South Burlington Tenant Using a Drill With His Dog Watching Single-family South Burlington rental home leases often include a clause that prohibits tenants from altering or remodeling the property without authorization. However, tenants will sometimes go ahead and make unauthorized changes anyway. In cases like that, landlords and property owners need to know how to professionally handle the situation according to local laws. If your tenant decides to make their own changes, here are some ways you can navigate unauthorized tenant alterations.

Tenant Alterations

There might be times when a tenant will alter their rental home without permission from their landlord or property owner. Even though your lease agreement says otherwise. The tenant may also just want to try repairing or fixing worn-out or broken features in the rental home. But in other cases, they want to customize the property in more permanent ways.

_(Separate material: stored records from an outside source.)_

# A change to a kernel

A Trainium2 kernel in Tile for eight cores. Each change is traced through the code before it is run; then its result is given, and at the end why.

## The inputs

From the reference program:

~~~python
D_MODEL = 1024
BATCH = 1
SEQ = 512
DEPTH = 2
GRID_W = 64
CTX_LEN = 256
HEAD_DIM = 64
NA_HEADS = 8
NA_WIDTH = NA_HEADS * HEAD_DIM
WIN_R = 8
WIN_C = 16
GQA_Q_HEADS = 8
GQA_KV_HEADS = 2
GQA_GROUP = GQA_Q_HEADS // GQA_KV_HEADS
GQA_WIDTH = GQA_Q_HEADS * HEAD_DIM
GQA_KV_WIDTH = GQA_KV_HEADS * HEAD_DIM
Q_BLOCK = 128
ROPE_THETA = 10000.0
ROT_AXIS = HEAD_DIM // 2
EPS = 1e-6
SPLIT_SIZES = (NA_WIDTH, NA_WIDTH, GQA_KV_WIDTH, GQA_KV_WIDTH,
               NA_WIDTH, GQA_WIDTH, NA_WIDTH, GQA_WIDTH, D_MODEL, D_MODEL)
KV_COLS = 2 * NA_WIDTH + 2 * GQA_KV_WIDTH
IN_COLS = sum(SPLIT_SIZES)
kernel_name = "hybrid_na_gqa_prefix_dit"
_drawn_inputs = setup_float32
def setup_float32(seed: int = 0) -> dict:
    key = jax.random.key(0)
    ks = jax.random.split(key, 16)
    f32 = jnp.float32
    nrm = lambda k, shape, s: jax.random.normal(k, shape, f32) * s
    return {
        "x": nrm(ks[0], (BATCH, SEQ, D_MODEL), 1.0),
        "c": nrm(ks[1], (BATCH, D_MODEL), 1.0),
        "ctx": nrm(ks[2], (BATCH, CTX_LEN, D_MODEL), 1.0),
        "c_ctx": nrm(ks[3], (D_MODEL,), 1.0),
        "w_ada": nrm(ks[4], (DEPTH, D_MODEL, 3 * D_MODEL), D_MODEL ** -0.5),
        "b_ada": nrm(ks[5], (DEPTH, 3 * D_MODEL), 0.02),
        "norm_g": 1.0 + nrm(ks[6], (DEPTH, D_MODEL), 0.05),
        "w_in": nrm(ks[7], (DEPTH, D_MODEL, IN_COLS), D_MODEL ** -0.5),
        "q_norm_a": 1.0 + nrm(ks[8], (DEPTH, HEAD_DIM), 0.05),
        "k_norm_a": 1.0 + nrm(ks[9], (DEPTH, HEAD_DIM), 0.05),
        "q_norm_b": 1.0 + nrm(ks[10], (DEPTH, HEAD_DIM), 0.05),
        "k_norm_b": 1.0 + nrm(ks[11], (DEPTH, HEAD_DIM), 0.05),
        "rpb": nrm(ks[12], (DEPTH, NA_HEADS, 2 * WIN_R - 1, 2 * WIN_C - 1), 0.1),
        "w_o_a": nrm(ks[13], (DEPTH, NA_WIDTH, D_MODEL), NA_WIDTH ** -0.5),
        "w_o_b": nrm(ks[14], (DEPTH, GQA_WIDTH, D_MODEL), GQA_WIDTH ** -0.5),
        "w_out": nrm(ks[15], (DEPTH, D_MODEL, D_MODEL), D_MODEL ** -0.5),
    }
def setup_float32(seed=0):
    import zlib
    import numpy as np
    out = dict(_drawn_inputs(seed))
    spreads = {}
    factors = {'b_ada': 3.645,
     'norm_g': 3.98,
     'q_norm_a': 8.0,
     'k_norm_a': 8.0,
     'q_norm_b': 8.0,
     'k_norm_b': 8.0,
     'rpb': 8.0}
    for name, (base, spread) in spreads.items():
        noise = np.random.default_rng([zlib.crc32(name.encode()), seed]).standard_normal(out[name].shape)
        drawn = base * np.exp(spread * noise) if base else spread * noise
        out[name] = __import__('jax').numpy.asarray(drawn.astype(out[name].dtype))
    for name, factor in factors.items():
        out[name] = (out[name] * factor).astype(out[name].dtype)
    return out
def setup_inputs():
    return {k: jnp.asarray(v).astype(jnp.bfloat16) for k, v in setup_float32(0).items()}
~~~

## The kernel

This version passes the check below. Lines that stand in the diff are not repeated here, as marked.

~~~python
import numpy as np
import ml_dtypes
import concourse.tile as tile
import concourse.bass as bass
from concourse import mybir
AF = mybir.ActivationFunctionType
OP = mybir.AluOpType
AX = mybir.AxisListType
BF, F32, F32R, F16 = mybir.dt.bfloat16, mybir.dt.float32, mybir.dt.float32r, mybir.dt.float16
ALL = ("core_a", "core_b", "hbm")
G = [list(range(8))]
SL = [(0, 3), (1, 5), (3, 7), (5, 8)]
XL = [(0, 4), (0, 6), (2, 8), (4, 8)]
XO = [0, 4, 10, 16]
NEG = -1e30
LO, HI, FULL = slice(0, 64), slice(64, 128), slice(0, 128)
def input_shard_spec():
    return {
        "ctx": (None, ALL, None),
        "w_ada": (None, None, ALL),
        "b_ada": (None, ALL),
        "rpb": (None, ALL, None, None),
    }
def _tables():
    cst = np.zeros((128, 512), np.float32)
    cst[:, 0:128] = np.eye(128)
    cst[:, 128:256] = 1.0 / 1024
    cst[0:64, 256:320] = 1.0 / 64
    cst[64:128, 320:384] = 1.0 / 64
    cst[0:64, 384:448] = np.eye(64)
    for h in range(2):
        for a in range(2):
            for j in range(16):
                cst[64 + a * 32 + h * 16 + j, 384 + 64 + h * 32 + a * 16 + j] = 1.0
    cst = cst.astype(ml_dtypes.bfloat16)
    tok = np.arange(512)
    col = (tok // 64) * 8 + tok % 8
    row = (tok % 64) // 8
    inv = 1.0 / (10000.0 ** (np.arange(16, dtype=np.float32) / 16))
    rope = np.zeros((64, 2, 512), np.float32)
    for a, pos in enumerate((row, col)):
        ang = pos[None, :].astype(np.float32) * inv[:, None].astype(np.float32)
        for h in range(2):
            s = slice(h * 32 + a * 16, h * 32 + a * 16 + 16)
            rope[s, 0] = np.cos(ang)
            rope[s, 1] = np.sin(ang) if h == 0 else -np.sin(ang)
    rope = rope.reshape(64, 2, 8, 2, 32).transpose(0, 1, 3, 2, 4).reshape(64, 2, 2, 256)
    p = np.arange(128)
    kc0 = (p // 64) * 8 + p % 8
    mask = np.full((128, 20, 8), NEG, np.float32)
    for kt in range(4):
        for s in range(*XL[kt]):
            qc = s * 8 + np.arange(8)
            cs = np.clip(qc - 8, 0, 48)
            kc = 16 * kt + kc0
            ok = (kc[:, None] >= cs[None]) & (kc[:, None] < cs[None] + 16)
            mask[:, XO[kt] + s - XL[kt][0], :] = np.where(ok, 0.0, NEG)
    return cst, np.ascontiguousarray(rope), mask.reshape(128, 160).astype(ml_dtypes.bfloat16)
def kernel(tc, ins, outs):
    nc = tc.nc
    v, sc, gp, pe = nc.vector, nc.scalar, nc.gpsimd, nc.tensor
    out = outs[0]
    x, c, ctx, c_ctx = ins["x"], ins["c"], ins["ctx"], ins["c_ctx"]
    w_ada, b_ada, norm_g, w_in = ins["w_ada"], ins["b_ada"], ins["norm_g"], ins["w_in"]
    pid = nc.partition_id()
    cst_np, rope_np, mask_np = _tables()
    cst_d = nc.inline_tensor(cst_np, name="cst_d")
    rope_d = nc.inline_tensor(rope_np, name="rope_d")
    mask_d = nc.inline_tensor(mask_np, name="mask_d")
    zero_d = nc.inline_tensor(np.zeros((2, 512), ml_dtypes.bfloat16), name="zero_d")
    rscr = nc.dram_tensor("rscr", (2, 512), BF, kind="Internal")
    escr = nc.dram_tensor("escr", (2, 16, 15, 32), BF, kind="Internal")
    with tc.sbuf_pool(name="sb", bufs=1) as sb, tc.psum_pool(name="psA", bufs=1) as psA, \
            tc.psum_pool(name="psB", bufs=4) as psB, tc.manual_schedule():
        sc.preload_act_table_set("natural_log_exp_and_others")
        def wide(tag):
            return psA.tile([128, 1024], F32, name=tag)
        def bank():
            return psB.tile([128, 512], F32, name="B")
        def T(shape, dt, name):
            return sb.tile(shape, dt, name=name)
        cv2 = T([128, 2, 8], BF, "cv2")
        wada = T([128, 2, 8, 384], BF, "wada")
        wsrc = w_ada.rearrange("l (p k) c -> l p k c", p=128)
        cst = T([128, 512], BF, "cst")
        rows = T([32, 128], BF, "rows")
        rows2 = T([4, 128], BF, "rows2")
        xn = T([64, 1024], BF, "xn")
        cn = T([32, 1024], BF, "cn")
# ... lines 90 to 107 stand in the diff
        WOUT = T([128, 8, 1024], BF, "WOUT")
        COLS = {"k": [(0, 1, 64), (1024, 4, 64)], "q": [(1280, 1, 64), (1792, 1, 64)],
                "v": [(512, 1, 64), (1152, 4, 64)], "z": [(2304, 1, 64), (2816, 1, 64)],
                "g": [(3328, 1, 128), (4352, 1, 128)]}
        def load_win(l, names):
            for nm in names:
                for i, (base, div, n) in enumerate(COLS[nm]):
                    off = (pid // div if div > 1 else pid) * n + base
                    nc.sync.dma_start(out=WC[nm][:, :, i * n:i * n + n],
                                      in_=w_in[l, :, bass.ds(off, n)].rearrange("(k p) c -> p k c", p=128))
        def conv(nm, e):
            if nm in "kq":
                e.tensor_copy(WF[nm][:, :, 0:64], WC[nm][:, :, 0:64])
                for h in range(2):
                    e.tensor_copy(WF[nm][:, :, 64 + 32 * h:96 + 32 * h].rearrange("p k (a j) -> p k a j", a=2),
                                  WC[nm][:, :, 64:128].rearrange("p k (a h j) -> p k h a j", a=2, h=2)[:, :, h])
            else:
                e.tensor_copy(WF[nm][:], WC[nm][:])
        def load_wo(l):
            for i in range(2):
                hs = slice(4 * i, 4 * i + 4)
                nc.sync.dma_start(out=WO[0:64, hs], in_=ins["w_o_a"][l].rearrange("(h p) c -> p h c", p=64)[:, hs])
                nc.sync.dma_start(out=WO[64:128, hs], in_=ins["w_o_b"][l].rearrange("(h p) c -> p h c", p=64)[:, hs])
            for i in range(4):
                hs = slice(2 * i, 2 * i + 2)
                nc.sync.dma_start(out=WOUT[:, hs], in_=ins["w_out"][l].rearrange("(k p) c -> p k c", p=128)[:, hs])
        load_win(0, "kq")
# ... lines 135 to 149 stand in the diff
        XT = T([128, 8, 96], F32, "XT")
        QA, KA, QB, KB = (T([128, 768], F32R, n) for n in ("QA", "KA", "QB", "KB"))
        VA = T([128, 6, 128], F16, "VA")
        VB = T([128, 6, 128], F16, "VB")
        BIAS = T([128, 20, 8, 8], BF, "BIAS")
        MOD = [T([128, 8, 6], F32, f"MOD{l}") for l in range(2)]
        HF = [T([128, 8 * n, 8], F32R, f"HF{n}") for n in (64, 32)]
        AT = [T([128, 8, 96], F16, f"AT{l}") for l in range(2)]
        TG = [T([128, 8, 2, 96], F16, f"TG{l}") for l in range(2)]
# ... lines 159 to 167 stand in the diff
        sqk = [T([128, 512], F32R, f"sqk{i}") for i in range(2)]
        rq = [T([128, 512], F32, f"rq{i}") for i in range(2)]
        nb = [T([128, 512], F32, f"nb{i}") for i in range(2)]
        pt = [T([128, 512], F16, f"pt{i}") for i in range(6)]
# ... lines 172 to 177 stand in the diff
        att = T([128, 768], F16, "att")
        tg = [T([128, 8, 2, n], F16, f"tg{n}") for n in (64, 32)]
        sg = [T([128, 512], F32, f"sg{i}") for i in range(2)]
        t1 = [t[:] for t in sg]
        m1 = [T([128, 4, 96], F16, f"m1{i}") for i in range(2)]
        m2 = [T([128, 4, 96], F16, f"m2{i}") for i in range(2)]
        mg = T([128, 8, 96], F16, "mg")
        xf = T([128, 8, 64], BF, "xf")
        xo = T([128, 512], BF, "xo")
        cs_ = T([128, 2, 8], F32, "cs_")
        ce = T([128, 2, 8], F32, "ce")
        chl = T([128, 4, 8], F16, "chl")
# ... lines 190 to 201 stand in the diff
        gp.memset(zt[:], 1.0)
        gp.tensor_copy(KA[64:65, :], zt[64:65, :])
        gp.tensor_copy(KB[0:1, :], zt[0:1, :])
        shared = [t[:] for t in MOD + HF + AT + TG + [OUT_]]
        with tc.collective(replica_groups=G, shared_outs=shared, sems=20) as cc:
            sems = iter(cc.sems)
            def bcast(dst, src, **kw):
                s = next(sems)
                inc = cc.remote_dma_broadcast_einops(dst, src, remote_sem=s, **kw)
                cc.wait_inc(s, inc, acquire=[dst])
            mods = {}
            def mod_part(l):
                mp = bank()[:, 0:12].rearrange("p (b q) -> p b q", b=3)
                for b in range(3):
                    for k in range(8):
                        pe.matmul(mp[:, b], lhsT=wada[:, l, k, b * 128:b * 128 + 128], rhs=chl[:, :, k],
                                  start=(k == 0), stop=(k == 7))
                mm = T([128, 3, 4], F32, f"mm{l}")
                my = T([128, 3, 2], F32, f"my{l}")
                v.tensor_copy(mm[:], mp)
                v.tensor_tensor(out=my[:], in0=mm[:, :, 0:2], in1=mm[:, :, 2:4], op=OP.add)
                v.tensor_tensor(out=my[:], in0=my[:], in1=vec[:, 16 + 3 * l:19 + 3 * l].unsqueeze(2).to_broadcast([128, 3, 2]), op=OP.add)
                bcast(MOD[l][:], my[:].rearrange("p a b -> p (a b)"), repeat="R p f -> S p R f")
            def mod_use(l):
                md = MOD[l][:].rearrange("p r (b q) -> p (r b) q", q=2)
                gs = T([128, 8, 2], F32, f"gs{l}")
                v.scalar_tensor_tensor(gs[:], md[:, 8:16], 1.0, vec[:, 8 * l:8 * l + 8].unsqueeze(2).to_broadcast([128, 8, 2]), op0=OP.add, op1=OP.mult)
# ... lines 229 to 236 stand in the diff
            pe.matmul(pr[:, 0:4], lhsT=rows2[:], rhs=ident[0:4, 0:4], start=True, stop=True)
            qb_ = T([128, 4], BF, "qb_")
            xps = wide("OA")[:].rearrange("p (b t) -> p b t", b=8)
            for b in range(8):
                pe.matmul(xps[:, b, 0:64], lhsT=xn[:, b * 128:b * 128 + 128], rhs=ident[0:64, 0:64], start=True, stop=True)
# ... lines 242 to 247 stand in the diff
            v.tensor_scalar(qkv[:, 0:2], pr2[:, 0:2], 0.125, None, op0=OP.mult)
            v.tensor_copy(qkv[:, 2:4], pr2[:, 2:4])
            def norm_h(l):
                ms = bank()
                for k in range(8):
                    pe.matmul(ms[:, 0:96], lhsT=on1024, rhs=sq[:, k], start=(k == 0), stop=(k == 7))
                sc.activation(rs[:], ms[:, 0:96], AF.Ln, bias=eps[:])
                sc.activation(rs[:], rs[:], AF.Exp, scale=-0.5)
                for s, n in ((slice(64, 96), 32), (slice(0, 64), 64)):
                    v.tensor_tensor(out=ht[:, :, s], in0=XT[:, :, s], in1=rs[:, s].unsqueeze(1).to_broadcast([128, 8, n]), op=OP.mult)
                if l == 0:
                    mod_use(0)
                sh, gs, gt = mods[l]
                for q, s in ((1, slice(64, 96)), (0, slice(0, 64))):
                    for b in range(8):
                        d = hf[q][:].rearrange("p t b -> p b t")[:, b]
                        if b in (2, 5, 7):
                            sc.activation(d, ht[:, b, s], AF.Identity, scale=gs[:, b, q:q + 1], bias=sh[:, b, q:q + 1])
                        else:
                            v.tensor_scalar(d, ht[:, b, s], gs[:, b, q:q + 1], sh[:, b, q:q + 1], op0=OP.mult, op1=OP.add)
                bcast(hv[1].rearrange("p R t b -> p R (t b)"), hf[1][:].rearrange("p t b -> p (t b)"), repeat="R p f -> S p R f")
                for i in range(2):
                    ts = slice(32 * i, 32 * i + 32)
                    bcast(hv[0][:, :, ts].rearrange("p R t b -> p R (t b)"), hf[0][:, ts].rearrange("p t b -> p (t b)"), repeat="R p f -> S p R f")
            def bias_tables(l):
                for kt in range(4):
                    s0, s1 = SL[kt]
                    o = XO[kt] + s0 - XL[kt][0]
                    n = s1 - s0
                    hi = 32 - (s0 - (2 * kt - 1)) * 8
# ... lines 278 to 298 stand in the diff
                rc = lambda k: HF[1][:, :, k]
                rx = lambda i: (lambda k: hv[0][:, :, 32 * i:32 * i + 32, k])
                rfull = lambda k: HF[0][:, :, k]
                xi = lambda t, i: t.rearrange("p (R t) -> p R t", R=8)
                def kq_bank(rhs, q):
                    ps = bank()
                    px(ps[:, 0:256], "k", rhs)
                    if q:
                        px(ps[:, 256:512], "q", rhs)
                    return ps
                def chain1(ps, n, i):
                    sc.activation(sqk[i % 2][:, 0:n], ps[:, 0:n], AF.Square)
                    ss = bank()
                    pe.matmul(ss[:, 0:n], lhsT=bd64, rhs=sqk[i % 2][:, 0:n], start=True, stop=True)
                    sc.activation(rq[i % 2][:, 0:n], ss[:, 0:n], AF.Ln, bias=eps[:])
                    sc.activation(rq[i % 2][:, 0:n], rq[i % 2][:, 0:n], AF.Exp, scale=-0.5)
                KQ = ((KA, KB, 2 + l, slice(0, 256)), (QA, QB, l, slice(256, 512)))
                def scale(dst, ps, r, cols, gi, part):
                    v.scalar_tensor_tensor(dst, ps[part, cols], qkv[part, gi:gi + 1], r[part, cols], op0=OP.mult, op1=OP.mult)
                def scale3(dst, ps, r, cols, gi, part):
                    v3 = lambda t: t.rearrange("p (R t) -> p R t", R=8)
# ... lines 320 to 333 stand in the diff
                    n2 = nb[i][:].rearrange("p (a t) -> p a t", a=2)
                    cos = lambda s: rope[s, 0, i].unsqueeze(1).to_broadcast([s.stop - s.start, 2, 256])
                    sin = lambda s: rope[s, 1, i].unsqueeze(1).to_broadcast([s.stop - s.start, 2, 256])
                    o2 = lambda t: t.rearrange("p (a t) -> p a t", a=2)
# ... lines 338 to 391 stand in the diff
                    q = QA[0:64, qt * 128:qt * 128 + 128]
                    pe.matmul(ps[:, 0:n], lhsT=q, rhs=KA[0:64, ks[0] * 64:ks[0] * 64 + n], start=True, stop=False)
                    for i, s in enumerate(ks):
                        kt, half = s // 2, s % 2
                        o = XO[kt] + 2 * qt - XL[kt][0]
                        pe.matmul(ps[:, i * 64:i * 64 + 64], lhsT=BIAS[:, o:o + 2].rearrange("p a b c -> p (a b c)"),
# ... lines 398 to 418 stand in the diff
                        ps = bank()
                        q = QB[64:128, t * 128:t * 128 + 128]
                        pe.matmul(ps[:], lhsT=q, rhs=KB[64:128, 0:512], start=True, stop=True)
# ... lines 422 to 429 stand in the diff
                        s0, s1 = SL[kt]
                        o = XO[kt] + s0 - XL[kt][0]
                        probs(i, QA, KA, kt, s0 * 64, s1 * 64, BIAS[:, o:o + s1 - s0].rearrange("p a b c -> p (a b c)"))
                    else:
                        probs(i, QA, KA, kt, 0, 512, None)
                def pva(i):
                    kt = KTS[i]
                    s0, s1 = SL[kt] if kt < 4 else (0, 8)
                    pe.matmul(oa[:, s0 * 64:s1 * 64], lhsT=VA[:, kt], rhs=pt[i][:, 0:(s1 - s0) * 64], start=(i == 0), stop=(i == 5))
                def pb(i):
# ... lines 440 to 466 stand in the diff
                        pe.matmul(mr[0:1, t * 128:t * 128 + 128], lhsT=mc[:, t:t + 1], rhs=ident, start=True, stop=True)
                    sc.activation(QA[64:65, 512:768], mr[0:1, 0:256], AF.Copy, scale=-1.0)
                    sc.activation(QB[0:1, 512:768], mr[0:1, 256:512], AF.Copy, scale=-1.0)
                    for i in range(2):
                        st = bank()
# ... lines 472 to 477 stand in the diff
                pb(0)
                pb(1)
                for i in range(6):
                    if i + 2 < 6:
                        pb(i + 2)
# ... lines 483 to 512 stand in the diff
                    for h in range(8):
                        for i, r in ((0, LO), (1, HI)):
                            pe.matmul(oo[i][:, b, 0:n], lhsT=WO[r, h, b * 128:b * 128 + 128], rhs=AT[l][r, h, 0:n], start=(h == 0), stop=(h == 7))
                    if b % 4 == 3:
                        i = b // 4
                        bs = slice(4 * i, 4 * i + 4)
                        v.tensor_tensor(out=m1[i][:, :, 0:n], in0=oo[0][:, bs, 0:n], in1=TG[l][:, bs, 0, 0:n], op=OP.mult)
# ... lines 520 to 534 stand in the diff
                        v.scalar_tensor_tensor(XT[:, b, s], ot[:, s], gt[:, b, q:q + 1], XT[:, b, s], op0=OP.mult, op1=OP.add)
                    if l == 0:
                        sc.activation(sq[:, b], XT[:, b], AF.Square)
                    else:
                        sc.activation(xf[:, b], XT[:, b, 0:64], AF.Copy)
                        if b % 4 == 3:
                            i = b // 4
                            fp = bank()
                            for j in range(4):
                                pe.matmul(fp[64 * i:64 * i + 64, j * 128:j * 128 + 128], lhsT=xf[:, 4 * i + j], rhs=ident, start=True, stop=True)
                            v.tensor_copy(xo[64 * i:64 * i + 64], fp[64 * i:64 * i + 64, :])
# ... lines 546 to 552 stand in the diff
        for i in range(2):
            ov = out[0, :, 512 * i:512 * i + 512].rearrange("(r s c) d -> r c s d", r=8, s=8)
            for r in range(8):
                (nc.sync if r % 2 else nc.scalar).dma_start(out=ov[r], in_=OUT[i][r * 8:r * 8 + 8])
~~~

One of the most common ways a tenant makes unauthorized changes is by painting one or more interior walls. For some property owners, this becomes a free paint job –especially if it is done well– but the actual problem is that not all tenants do a good job or the paint color they choose is one that makes it harder for you to rent out your rental property to the next tenant. You need to know what to do if you discover that your tenant has made unauthorized alterations, regardless of whether you like what your tenant has done or not.

Repairs vs Improvements

It is important to know the difference between repairs and improvements when you approach a tenant about unauthorized alterations. Generally speaking, repairs are done to keep a property in good operating condition. An improvement, on the other hand, is work that adds value to the property, prolongs the life, or adapts the property in some way.

Suppose you have not acted on any requested repairs and your tenant takes matters into their own hands. That case is very different than if you find that your tenant has dug up the entire backyard to plant a vegetable garden. One is maintaining the property in a livable condition, the other one significantly changes the intended use of the property. You have to remember that not all alterations are as clear-cut, which is why you have to ask a few more questions before you take steps to address the situation.

Fixtures and Property Condition

One of the biggest legal questions a judge will ask is whether or not the alteration is permanently attached to the property. Establishing this helps as anything that your tenant does that is permanent is usually considered a fixture and cannot be removed. These kinds of alterations automatically become part of the property, unless you don’t want them to be. In most cases, a lease document states that it’s the tenant’s responsibility to restore the property to its initial state. If they did make any changes, they are legally and financially responsible for changing it back.

Essential Lease Clauses

Enforcing a lease clause in court is only effective if you have the proper language in your lease. When preparing your lease documents, be sure to include clauses that explain the type of improvements allowed and what could happen if an unauthorized “improvement” or repair devalues the property.

You can state in your lease that your tenant will forfeit all or part of their security deposit to cover the cost of restoring the property back to its original condition. Another statement you can include in your lease is that if you decide to keep any changes your tenant makes, they must leave any fixtures they’ve added behind.

If a dispute arises, having clear lease language and good documentation of all your communications with the tenant can increase the likelihood of you winning your case. If the matter does get to court, the judge will typically consider both the tenant’s intentions and the nature of the changes and also determine if the alteration is a fixture you get to keep or not.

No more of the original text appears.